Continuous Insertion of Big Data

This topic has been translated from a Chinese forum by GPT and might contain errors.

Original topic: 关于大数据持续插入

| username: zqk_zqk

[TiDB Usage Environment] Production / Testing / PoC
[TiDB Version]
[Reproduction Path] What operations were performed when the issue occurred
[Encountered Issue: Issue Phenomenon and Impact]
How can I optimize the performance of the insert into select statement? On my side, querying one month’s worth of data, which is over 1 million rows, takes about 1 second when querying by day. However, executing the entire statement (inserting over 1 million rows) takes around 400 seconds. The select query performance has already been optimized very well, and it is preliminarily estimated that the time consumption is on the insert into part. Could the experts please provide some guidance?

| username: Billmay表妹 | Original post link

Here are some optimization methods for insert into select statements:

  1. Adjust TiDB Configuration Parameters

You can improve insertion performance by adjusting TiDB configuration parameters, such as:

  • tikv-client.grpc-connection-count: Adjusting the number of gRPC connections for the TiKV client can improve concurrent insertion performance.
  • tikv-client.grpc-keepalive-time and tikv-client.grpc-keepalive-timeout: Adjusting the keepalive time and timeout for gRPC connections of the TiKV client can reduce the creation and destruction of connections, thereby improving insertion performance.
  1. Use LOAD DATA to Import Data

If the data source is a file, you can use LOAD DATA to import data, which is faster than insert into select. LOAD DATA can utilize TiDB’s batch insertion optimization to write data to TiKV at once, avoiding the overhead of inserting row by row.

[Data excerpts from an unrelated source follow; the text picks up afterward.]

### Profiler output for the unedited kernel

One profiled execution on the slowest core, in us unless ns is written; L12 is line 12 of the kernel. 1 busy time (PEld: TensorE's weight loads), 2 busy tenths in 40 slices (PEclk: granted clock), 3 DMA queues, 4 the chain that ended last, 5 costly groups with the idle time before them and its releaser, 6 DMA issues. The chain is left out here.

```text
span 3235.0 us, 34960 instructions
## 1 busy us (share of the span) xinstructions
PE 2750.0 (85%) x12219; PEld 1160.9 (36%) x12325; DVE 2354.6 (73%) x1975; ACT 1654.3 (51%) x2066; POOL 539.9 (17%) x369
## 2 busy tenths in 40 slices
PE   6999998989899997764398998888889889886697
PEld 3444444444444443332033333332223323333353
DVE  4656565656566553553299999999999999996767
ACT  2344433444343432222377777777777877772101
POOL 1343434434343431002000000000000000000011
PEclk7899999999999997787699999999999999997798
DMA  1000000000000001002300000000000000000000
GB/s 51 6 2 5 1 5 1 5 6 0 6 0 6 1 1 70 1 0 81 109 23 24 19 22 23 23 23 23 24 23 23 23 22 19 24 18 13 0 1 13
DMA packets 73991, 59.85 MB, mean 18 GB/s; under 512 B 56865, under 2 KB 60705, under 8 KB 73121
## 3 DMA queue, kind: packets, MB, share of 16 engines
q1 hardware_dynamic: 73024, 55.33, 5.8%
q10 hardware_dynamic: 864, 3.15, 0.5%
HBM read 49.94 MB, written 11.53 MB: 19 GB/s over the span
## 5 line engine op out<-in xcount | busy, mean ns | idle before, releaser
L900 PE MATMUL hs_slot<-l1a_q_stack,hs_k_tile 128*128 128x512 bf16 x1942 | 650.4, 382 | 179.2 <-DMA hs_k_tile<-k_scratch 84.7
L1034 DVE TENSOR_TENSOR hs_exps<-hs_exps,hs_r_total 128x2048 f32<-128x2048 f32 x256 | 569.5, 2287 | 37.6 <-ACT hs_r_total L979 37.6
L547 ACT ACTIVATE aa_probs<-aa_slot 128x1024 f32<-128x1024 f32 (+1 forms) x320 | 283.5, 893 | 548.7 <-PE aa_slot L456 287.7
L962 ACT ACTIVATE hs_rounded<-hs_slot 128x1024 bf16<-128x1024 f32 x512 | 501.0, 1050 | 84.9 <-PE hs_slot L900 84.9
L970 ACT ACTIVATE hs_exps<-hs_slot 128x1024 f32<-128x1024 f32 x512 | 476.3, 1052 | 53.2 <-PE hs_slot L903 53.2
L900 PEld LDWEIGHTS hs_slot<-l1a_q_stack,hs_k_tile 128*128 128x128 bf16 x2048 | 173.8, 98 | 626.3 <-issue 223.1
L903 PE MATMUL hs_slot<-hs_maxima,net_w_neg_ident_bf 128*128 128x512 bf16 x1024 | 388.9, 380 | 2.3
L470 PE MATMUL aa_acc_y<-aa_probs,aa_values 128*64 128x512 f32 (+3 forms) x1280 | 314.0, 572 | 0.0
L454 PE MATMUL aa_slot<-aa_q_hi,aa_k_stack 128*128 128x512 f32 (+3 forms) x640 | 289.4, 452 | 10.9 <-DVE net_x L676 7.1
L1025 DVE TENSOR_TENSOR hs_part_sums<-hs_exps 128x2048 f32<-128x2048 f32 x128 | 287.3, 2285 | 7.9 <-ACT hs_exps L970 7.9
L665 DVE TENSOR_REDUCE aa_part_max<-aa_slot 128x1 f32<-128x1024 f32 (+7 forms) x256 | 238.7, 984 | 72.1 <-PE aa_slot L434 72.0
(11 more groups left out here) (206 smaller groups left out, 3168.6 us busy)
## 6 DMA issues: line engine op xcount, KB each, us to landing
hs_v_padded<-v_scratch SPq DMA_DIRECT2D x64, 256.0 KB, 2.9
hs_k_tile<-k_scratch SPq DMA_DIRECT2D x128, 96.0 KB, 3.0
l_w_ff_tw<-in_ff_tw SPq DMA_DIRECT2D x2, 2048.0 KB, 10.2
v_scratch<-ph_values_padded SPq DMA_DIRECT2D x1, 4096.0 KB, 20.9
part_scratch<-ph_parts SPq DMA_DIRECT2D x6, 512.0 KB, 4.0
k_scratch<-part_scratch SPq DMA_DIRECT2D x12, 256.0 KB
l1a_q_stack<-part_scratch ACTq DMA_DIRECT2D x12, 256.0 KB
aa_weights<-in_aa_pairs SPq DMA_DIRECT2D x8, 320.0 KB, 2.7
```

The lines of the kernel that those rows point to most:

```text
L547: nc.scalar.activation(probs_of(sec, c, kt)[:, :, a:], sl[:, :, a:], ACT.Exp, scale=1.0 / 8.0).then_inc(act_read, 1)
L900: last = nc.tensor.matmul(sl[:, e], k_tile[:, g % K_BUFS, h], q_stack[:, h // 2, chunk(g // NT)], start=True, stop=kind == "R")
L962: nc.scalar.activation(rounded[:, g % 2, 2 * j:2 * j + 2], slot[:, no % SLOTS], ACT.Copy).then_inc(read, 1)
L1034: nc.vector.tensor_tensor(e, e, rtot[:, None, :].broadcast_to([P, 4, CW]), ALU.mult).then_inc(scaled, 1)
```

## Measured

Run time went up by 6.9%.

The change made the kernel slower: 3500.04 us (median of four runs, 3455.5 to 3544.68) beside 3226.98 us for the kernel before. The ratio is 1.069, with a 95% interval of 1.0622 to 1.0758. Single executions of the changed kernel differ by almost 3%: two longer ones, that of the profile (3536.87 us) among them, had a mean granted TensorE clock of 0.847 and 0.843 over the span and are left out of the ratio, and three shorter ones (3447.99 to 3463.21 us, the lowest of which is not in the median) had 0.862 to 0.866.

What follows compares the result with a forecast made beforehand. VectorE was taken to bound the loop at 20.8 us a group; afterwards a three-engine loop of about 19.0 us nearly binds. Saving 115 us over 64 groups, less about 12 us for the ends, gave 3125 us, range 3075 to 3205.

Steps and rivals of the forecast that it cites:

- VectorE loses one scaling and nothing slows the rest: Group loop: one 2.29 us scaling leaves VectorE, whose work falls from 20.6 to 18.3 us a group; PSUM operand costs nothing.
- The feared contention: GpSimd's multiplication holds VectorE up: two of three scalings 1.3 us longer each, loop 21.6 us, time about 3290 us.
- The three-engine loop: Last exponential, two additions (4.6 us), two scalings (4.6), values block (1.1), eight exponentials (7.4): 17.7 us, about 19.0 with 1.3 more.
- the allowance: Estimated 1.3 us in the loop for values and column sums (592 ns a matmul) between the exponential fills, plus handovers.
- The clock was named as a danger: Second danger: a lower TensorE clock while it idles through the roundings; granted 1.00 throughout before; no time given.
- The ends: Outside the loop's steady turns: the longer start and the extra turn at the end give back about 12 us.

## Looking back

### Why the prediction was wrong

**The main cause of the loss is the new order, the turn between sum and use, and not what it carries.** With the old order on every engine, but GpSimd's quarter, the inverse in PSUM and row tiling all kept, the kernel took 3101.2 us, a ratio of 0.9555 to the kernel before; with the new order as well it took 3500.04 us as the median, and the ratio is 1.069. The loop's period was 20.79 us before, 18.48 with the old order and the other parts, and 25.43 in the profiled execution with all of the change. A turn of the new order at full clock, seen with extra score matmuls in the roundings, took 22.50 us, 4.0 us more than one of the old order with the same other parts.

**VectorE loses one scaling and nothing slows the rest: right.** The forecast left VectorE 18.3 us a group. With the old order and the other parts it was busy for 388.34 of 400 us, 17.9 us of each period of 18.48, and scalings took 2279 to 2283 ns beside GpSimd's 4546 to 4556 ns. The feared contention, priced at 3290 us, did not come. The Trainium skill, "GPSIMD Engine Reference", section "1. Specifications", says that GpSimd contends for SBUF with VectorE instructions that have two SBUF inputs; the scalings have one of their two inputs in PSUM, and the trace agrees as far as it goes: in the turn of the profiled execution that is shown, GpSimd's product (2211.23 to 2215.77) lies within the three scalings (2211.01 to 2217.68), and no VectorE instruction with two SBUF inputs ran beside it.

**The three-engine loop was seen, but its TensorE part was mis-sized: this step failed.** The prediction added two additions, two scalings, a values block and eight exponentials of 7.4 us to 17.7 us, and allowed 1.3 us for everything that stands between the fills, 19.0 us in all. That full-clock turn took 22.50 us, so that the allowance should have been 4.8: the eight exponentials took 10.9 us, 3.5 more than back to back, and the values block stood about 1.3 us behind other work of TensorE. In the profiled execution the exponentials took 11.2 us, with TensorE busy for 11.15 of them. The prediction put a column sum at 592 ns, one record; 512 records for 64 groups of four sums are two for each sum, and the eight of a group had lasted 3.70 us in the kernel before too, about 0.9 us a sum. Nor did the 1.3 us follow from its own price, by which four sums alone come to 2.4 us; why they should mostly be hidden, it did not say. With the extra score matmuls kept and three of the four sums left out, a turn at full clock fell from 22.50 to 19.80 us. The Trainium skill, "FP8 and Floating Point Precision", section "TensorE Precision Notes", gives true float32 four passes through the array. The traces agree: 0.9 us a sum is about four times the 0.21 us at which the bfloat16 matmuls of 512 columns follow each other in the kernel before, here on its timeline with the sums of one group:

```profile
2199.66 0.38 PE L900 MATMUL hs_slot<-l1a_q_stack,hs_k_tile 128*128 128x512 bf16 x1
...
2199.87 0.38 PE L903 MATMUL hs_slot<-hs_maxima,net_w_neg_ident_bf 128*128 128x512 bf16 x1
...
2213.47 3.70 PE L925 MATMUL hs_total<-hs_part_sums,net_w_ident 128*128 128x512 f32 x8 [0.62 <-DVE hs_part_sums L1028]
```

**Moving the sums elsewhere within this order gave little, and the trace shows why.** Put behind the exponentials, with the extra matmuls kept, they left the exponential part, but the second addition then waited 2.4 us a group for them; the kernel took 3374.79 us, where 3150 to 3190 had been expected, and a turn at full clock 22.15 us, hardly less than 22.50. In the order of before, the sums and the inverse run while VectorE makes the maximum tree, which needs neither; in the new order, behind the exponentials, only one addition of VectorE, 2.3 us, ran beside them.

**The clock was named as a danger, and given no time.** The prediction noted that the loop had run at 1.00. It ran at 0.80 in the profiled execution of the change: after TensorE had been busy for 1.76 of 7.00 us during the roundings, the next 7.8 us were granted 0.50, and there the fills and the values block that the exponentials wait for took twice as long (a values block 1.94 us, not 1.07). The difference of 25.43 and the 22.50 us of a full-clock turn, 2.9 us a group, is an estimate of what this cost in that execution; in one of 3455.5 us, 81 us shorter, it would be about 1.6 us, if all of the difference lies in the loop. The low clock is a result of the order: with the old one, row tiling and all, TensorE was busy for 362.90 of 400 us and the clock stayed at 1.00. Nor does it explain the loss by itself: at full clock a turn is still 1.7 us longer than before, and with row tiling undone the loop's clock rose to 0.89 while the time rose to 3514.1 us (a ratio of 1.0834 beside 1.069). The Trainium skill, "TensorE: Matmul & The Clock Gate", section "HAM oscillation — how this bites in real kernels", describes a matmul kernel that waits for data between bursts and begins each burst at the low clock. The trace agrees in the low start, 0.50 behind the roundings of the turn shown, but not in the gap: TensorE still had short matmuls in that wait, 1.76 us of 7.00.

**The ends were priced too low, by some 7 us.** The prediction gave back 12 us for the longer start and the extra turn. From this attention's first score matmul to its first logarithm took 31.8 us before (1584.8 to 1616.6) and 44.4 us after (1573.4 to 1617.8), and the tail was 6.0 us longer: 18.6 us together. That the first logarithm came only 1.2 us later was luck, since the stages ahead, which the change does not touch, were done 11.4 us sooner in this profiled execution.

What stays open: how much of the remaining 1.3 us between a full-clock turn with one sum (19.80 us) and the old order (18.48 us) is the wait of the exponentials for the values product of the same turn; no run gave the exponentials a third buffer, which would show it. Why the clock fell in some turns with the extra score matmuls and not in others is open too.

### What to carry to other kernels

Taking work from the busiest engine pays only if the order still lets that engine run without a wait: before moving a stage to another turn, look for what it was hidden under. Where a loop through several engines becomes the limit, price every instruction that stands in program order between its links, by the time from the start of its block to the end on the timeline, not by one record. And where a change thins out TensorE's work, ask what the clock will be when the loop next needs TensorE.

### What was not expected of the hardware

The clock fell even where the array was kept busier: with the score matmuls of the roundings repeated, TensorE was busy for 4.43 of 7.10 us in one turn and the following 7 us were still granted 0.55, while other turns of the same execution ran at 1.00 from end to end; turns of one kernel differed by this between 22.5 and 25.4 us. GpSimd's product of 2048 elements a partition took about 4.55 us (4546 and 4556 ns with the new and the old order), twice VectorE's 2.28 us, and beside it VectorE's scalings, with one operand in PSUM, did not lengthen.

  1. Adjust Transaction Size

You can improve insertion performance by adjusting the transaction size. If the transaction is too small, it will lead to frequent commits and writes to RocksDB WAL, reducing insertion performance. If the transaction is too large, it will lead to lock contention and high memory usage, also reducing insertion performance. You can adjust the transaction size according to the actual situation, generally recommended to be between 1MB and 10MB.

  1. Use Batch Insertion

You can merge multiple insert statements into one and use batch insertion to insert data. For example, using insert into ... values (), (), ... to insert multiple rows can reduce the overhead of insert statements and improve insertion performance.

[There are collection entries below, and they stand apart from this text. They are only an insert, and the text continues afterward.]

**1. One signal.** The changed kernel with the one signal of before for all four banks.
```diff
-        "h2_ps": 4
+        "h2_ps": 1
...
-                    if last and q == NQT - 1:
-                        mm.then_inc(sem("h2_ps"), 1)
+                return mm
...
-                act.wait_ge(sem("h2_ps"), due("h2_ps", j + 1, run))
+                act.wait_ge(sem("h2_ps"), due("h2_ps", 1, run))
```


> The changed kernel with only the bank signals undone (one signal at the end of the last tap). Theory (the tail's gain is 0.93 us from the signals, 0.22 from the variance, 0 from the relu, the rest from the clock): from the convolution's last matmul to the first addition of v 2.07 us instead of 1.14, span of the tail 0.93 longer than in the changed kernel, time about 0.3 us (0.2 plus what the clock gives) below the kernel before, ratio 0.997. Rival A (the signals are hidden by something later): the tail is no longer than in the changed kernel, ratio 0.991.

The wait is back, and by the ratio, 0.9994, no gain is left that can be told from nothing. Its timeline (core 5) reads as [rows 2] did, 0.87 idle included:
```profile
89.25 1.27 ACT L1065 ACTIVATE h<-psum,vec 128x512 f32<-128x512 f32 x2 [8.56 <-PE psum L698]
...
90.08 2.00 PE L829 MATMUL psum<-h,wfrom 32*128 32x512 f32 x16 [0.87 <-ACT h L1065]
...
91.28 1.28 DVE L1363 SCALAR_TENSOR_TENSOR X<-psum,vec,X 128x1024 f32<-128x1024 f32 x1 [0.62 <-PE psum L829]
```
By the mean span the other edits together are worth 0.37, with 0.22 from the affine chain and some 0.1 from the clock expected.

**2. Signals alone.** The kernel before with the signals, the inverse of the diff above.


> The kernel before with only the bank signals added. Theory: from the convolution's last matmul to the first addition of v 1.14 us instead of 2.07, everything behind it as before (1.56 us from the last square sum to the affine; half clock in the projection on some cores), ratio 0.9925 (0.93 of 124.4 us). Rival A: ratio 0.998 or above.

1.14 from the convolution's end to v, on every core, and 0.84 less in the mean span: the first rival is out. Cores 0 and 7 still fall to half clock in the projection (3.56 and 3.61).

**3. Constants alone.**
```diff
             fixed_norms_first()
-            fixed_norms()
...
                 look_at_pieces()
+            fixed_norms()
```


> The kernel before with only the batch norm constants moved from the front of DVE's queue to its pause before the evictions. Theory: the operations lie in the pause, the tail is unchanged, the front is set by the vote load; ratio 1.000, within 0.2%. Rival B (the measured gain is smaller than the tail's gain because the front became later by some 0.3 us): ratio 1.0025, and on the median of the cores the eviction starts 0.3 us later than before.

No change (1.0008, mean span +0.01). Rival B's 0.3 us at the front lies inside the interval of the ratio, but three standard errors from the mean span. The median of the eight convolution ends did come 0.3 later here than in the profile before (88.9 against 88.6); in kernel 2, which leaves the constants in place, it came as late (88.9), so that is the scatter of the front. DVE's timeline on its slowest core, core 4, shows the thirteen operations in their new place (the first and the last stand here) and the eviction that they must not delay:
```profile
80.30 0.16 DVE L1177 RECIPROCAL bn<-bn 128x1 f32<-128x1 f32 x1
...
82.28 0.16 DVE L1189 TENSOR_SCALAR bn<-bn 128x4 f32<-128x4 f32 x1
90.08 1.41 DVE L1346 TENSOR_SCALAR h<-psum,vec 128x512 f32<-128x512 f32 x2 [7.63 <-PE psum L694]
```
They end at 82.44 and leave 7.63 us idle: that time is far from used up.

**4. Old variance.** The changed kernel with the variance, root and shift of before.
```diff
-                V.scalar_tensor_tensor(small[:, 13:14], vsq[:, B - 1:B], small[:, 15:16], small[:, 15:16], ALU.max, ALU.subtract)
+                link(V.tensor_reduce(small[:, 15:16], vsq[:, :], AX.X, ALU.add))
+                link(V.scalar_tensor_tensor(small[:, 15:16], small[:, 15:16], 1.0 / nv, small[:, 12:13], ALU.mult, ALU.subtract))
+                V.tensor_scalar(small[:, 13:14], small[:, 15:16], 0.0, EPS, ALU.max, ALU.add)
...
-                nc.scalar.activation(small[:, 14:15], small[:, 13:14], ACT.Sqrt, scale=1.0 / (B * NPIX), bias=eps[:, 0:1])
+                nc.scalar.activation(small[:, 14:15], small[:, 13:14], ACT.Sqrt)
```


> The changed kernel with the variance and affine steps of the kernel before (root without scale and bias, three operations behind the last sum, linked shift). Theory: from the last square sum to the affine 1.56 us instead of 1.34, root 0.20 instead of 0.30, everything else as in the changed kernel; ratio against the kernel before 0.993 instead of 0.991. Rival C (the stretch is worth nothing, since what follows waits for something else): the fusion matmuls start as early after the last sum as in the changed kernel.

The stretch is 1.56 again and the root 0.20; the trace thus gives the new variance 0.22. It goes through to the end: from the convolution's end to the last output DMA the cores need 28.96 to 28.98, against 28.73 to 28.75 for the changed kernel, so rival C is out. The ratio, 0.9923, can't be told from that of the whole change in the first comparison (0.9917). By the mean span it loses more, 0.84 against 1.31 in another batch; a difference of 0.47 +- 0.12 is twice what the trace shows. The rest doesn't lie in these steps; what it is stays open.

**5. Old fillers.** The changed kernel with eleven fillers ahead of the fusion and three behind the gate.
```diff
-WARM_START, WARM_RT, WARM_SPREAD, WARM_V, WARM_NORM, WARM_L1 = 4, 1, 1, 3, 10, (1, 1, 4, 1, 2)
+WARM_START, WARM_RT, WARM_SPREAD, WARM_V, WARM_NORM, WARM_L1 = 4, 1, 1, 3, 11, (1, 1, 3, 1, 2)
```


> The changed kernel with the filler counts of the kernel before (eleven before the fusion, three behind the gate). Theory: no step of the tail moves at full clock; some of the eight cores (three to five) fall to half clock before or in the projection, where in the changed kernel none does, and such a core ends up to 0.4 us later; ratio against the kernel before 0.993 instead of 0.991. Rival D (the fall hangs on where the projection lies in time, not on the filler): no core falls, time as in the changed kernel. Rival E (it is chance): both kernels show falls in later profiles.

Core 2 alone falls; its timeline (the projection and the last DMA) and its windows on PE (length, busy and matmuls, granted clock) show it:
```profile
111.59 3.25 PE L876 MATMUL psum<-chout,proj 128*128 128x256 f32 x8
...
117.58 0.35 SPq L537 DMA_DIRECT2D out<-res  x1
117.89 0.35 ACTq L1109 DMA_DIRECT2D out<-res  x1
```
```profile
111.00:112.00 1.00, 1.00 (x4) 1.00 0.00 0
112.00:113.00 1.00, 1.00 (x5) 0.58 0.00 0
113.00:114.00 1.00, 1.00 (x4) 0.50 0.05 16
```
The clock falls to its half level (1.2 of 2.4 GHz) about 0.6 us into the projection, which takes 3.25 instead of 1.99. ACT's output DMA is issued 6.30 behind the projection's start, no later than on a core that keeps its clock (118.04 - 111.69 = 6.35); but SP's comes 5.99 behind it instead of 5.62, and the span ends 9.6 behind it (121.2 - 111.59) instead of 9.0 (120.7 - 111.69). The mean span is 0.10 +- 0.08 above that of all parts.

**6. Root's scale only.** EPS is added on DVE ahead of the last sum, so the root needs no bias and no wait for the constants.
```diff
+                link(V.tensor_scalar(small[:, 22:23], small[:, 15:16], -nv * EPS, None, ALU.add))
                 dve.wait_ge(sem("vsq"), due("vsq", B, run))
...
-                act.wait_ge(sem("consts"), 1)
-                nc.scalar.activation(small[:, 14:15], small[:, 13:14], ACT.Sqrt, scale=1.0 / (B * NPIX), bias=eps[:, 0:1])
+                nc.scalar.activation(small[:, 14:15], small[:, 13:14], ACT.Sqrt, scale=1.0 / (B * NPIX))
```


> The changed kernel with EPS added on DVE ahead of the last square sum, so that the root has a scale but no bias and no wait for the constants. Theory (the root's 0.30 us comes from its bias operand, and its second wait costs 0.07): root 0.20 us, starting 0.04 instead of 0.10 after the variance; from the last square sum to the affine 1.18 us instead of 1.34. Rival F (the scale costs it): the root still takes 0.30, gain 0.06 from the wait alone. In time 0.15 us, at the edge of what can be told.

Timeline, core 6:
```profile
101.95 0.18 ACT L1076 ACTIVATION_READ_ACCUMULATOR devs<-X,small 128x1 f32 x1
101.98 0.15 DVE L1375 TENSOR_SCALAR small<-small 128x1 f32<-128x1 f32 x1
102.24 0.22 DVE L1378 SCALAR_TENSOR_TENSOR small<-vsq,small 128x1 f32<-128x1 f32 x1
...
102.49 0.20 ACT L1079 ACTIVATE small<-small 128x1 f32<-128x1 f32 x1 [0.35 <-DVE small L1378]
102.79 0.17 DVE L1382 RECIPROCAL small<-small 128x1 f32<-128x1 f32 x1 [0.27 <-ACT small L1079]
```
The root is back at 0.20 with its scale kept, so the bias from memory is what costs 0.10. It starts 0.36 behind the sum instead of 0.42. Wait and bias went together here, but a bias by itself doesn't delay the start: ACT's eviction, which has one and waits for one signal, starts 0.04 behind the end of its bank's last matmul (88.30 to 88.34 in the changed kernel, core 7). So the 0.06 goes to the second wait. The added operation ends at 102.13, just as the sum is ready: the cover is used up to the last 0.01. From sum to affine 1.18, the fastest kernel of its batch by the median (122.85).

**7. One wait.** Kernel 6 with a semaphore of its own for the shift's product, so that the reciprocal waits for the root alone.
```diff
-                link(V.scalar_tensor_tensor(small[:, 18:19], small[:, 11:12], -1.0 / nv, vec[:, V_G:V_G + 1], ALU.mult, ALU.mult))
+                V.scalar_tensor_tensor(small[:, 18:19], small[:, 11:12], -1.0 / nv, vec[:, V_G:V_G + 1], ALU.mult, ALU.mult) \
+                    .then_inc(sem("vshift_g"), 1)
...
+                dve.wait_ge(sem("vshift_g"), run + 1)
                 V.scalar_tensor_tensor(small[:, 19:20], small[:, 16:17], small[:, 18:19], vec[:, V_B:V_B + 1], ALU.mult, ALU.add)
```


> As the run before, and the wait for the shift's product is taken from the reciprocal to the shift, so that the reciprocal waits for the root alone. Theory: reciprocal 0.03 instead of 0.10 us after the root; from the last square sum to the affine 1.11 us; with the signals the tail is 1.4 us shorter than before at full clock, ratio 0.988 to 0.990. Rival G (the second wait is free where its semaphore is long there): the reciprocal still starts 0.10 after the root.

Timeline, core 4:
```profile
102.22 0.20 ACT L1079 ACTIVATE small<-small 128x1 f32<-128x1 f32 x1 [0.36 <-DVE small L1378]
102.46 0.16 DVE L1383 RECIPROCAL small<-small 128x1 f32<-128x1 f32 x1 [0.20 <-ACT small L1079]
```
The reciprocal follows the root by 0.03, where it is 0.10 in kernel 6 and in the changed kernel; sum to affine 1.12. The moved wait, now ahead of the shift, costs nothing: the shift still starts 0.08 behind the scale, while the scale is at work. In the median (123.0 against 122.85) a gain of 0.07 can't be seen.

  1. Adjust TiKV Cluster Configuration

If the TiKV cluster configuration is unreasonable, it will also affect insertion performance. You can improve insertion performance by adjusting the TiKV cluster configuration, such as:

  • Adjusting RocksDB configuration parameters, such as write_buffer_size, max_write_buffer_number, min_write_buffer_number_to_merge, etc., can improve write performance.
  • Adjusting Raft configuration parameters, such as raft-store-pool-size, raft-apply-pool-size, etc., can improve Raft’s concurrent processing capability.

I hope the above methods can help you.